* _ACTION ITEM_
In the entries that follow, the line with "Verdict before the" opens the range and the line with "line 615, in" closes it; repeat that range exactly, both lines included.
(SUPPLIED MATERIAL Opens)
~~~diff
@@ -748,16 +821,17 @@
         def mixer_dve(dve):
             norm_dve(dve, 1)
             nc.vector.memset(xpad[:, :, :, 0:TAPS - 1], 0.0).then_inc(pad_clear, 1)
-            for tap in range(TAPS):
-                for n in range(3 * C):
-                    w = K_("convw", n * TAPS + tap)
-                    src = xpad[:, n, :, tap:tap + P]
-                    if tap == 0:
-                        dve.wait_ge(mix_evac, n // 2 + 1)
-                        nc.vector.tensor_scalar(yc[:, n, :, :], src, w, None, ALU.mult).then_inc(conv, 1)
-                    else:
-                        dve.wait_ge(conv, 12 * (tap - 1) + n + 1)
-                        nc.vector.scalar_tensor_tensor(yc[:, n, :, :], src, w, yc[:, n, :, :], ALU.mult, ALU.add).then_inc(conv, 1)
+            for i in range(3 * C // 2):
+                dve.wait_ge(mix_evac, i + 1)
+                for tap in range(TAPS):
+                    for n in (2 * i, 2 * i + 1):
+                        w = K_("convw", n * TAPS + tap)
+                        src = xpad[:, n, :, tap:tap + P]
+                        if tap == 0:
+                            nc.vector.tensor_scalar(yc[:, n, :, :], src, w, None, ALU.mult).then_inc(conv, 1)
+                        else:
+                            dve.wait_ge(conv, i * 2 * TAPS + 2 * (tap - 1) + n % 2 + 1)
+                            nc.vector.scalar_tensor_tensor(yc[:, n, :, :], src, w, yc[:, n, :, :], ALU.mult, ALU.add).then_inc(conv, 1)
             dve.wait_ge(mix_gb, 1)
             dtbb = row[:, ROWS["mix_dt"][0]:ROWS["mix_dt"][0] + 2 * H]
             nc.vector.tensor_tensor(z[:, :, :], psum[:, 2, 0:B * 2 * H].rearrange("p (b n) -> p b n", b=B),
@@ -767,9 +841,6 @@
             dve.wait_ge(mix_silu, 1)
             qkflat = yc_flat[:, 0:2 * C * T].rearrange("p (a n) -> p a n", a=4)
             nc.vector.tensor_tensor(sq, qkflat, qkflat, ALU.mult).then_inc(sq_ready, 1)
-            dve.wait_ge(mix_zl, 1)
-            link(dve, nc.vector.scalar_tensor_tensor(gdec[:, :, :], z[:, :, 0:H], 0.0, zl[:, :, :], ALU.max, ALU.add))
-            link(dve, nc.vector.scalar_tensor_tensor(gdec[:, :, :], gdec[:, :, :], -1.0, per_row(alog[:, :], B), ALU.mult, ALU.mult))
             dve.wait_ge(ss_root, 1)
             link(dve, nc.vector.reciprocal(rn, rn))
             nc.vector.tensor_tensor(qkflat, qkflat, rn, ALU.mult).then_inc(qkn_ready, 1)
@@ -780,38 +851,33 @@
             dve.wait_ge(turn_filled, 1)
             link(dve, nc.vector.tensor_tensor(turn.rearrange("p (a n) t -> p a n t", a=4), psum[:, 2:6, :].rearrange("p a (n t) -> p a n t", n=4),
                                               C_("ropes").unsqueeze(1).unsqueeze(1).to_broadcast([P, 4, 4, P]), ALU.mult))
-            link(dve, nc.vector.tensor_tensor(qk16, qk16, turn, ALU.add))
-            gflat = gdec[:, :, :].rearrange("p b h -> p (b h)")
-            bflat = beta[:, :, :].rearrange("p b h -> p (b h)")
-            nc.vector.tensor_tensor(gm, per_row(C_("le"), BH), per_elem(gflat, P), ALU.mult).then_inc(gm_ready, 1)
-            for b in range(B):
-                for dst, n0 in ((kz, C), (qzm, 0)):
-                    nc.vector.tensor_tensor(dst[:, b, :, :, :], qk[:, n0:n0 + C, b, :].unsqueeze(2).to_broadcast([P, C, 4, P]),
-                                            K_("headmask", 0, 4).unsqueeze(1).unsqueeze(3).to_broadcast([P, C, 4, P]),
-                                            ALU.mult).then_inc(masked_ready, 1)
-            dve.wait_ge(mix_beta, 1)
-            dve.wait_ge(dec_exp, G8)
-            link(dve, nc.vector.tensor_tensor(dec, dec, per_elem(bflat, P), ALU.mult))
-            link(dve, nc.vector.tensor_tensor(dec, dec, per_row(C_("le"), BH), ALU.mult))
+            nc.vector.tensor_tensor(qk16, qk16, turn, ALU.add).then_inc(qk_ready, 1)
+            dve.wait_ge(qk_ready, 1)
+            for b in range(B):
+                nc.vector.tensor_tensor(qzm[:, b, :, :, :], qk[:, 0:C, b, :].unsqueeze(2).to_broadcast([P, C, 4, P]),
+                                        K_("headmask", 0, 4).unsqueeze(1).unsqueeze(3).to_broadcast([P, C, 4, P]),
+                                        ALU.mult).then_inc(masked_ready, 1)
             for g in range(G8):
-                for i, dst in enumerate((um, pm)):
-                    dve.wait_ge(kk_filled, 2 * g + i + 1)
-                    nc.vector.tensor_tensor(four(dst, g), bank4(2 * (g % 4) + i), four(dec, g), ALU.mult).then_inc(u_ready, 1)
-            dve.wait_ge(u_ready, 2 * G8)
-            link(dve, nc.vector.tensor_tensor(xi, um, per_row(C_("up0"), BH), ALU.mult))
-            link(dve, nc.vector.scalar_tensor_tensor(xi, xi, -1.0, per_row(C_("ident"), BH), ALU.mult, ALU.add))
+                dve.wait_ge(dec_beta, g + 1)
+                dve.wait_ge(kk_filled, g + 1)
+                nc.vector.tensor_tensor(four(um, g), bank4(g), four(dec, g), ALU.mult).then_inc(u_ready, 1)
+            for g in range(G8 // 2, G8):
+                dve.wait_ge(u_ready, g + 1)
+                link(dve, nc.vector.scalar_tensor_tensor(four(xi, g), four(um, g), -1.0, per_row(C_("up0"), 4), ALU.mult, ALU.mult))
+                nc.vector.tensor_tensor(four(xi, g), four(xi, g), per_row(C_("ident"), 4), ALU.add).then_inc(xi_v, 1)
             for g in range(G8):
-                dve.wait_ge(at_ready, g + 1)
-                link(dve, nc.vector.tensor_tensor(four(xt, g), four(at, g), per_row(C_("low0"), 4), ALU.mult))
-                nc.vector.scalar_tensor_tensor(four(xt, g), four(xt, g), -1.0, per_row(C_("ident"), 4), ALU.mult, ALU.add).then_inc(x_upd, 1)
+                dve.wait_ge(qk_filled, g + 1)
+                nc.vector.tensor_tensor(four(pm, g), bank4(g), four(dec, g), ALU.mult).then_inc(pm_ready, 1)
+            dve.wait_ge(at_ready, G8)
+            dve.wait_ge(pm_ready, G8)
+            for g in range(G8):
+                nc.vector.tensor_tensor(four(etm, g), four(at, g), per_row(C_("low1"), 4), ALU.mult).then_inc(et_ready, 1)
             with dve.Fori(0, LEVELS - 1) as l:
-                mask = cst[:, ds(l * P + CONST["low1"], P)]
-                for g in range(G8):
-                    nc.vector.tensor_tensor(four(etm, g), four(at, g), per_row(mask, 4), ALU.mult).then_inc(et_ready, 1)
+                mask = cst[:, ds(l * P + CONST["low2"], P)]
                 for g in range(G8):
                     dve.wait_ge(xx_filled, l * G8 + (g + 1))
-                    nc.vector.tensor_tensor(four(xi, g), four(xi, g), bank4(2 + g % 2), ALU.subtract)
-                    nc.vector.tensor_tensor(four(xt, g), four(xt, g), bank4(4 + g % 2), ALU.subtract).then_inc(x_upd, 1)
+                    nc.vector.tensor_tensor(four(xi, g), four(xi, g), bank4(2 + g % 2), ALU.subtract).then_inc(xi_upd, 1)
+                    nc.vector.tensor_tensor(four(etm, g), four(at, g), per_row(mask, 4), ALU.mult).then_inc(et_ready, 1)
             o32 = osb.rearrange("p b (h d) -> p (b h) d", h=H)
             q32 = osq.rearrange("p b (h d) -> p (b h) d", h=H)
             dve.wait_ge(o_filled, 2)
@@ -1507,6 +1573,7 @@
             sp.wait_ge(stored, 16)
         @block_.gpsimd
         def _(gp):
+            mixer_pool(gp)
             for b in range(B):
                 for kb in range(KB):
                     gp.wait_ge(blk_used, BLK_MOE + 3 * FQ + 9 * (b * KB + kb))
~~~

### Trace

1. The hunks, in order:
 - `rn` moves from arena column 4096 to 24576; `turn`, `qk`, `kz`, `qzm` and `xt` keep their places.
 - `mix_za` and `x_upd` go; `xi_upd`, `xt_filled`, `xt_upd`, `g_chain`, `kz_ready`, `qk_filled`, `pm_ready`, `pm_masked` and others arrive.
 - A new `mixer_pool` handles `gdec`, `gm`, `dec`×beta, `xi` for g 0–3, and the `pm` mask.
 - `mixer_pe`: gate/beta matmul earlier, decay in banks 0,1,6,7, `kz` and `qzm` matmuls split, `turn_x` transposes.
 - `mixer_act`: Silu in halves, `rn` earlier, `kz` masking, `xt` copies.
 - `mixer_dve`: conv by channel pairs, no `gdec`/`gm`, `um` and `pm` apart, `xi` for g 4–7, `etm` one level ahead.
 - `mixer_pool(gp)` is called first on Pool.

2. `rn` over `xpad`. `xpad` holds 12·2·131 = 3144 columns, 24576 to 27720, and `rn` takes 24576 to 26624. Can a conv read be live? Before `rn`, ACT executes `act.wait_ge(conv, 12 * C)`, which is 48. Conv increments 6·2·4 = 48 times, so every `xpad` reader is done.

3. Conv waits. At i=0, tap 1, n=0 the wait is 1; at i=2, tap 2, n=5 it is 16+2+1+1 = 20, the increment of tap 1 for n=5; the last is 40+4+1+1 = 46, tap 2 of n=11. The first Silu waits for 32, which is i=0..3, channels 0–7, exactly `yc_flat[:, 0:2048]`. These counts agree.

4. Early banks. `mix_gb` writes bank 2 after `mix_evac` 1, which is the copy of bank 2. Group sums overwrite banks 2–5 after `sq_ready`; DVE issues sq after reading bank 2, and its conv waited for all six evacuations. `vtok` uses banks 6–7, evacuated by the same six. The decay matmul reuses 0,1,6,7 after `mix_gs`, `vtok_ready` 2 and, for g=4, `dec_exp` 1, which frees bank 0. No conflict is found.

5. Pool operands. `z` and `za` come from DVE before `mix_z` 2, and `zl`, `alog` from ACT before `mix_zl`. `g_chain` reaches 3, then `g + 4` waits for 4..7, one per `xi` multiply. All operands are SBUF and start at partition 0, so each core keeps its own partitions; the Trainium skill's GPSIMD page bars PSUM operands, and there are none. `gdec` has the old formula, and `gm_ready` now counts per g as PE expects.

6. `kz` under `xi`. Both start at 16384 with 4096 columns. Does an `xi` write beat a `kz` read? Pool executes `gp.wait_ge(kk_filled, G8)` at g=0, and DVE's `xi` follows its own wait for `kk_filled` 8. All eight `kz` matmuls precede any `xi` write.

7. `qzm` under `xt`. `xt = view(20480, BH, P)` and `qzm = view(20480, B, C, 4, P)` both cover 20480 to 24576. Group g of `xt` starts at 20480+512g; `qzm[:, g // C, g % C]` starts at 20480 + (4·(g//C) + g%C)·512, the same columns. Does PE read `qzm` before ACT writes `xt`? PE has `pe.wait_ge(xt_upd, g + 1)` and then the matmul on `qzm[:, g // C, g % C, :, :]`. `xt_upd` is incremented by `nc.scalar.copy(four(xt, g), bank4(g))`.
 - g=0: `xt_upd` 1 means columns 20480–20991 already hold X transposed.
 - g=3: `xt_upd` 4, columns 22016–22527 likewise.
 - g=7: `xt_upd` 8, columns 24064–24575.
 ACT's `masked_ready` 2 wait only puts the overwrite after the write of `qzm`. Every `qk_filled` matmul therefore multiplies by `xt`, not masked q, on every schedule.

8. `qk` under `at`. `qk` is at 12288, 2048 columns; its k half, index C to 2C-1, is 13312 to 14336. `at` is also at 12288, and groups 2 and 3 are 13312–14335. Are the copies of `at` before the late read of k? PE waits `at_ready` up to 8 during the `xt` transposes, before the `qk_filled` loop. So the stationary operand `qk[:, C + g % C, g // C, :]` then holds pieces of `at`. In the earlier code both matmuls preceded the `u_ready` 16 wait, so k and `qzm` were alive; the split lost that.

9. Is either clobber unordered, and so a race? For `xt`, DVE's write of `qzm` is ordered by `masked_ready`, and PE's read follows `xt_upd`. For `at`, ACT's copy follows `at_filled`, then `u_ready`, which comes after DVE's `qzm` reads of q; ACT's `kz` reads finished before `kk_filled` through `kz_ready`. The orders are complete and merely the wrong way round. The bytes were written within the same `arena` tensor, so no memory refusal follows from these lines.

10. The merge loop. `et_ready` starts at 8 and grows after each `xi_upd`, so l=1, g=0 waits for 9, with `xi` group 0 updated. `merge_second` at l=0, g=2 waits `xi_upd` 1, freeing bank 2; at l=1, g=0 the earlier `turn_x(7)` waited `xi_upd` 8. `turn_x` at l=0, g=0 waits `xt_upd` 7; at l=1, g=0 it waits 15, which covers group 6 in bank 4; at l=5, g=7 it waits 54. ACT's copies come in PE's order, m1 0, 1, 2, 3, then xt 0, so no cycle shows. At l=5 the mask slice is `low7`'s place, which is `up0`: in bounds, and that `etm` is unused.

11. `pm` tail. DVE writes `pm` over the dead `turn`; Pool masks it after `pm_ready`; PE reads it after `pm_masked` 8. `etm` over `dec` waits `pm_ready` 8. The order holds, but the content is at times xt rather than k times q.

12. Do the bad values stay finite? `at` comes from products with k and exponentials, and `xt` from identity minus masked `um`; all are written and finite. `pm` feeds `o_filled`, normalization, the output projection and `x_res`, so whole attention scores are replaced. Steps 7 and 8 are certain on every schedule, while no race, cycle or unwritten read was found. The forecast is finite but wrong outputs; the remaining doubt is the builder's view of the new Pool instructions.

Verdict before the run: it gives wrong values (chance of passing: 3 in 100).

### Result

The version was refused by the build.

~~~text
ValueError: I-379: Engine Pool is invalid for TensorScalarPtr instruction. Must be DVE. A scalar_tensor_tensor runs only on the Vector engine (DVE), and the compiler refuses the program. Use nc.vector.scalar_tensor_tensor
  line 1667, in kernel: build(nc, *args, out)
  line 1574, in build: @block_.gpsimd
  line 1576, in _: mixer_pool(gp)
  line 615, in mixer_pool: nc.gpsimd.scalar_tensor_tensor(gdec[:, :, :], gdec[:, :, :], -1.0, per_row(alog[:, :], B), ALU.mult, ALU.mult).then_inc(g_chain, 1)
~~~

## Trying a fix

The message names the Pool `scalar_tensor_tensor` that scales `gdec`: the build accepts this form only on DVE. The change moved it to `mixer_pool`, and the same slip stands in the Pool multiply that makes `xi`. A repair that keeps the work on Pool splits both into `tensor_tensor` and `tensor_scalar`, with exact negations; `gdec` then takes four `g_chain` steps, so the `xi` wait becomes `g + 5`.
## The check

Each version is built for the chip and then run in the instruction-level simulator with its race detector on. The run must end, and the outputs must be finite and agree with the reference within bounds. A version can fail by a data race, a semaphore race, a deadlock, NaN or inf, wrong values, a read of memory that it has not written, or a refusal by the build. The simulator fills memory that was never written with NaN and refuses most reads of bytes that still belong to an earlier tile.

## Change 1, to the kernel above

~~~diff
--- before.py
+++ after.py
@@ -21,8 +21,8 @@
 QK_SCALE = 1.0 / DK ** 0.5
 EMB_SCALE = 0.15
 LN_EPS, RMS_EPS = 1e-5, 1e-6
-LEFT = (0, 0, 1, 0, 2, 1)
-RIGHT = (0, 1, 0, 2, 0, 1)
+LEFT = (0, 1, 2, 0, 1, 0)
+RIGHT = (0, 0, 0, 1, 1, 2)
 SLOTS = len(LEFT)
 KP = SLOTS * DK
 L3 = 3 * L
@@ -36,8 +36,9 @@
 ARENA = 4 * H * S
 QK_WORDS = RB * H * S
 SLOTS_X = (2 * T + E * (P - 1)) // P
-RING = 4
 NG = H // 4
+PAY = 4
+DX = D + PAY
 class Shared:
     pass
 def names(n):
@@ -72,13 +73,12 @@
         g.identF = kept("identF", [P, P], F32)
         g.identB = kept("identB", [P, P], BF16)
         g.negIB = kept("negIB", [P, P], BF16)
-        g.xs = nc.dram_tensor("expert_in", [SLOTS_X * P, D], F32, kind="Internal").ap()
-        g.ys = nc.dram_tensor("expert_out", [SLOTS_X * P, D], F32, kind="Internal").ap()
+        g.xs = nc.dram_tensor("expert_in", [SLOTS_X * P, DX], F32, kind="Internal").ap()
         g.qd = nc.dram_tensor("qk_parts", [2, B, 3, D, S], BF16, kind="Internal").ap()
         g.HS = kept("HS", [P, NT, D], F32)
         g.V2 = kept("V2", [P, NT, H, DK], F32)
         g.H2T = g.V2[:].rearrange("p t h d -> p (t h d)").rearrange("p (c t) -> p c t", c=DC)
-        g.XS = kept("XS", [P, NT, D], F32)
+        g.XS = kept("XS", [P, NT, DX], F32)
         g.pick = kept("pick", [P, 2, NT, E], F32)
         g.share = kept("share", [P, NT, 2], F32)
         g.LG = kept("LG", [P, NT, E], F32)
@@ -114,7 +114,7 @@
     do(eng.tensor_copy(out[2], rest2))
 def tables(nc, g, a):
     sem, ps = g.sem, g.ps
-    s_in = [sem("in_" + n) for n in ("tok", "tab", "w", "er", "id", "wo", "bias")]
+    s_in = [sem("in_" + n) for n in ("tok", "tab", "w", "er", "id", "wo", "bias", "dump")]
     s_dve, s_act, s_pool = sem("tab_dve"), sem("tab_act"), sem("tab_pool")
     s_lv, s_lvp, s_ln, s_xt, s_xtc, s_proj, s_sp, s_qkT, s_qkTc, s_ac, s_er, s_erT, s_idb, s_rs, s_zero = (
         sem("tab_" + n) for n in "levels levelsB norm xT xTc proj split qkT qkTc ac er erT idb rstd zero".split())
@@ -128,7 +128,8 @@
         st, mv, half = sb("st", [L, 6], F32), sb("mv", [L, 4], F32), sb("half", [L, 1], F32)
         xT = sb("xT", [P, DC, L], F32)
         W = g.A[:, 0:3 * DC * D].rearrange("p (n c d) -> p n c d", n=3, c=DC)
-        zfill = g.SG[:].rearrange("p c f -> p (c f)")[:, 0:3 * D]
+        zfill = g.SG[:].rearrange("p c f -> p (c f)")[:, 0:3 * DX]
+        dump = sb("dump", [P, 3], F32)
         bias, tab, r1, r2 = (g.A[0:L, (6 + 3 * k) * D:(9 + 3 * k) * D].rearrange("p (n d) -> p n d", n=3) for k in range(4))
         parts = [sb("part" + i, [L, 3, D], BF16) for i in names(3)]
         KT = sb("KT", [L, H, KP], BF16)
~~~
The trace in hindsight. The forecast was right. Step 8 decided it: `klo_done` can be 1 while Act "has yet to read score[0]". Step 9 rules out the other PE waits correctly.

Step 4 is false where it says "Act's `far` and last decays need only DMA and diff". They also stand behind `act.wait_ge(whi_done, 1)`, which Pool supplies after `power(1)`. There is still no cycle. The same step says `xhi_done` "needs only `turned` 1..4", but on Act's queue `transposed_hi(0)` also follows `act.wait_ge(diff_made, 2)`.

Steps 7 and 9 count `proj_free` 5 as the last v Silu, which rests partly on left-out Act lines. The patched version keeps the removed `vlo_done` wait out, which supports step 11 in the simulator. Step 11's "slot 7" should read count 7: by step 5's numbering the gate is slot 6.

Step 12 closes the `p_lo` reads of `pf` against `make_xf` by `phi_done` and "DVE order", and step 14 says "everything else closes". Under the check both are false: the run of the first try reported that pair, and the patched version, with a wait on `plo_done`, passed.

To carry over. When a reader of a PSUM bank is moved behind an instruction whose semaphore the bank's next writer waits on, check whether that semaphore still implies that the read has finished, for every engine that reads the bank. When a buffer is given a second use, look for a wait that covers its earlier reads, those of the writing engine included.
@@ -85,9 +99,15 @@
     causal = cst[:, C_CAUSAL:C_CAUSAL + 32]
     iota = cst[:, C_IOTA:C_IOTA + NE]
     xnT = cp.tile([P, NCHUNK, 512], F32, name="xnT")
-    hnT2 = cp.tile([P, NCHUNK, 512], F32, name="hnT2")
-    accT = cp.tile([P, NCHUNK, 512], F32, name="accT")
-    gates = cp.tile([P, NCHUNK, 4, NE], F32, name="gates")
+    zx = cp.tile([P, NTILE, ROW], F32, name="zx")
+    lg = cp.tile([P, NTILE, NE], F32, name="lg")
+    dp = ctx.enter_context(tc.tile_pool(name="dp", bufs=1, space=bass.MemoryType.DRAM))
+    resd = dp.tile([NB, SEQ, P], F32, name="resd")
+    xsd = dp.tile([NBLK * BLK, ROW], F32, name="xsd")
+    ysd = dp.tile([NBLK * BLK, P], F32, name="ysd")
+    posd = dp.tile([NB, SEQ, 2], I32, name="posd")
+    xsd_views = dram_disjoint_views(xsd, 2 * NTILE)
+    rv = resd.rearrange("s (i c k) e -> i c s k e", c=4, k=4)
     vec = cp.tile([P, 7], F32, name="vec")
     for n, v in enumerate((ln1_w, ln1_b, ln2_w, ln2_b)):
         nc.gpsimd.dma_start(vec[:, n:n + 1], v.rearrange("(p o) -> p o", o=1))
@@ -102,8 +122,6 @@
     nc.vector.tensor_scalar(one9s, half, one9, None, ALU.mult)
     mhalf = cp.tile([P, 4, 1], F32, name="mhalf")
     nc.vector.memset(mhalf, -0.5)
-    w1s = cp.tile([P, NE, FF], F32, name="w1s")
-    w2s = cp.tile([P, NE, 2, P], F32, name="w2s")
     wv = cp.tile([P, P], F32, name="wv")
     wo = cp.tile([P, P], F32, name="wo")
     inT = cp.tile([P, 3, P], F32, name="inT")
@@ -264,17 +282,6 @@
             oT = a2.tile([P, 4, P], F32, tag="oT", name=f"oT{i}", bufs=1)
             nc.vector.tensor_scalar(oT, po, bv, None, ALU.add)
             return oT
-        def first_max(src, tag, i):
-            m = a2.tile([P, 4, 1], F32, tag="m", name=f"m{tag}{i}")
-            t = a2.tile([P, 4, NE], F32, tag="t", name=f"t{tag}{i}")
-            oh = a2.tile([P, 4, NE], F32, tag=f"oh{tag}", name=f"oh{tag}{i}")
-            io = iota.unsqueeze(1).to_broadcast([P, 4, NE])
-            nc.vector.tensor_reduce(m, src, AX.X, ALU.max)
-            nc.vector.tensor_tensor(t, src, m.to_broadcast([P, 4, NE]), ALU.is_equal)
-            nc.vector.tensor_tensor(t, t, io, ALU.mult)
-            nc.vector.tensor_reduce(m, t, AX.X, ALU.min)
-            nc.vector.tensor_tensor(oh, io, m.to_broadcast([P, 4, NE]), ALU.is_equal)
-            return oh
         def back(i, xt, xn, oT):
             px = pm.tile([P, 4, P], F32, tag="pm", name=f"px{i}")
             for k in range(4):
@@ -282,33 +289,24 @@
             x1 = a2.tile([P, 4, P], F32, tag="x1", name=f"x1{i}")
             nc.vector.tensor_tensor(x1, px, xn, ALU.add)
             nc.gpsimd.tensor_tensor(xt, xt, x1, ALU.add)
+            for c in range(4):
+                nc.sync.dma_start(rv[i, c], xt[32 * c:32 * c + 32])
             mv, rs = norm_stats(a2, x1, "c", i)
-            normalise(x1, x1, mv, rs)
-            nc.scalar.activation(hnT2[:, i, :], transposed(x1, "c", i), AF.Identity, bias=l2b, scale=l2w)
(SUPPLIED MATERIAL Closes)
* _RESPONSE FOR THIS EXERCISE_
Verdict before the run: it gives wrong values (chance of passing: 3 in 100).

### Result

The version was refused by the build.

~~~text
ValueError: I-379: Engine Pool is invalid for TensorScalarPtr instruction. Must be DVE. A scalar_tensor_tensor runs only on the Vector engine (DVE), and the compiler refuses the program. Use nc.vector.scalar_tensor_tensor
  line 1667, in kernel: build(nc, *args, out)
  line 1574, in build: @block_.gpsimd
  line 1576, in _: mixer_pool(gp)
  line 615, in mixer_pool: nc.gpsimd.scalar_tensor_tensor(gdec[:, :, :], gdec[:, :, :], -1.0, per_row(alog[:, :], B), ALU.mult, ALU.mult).then_inc(g_chain, 1)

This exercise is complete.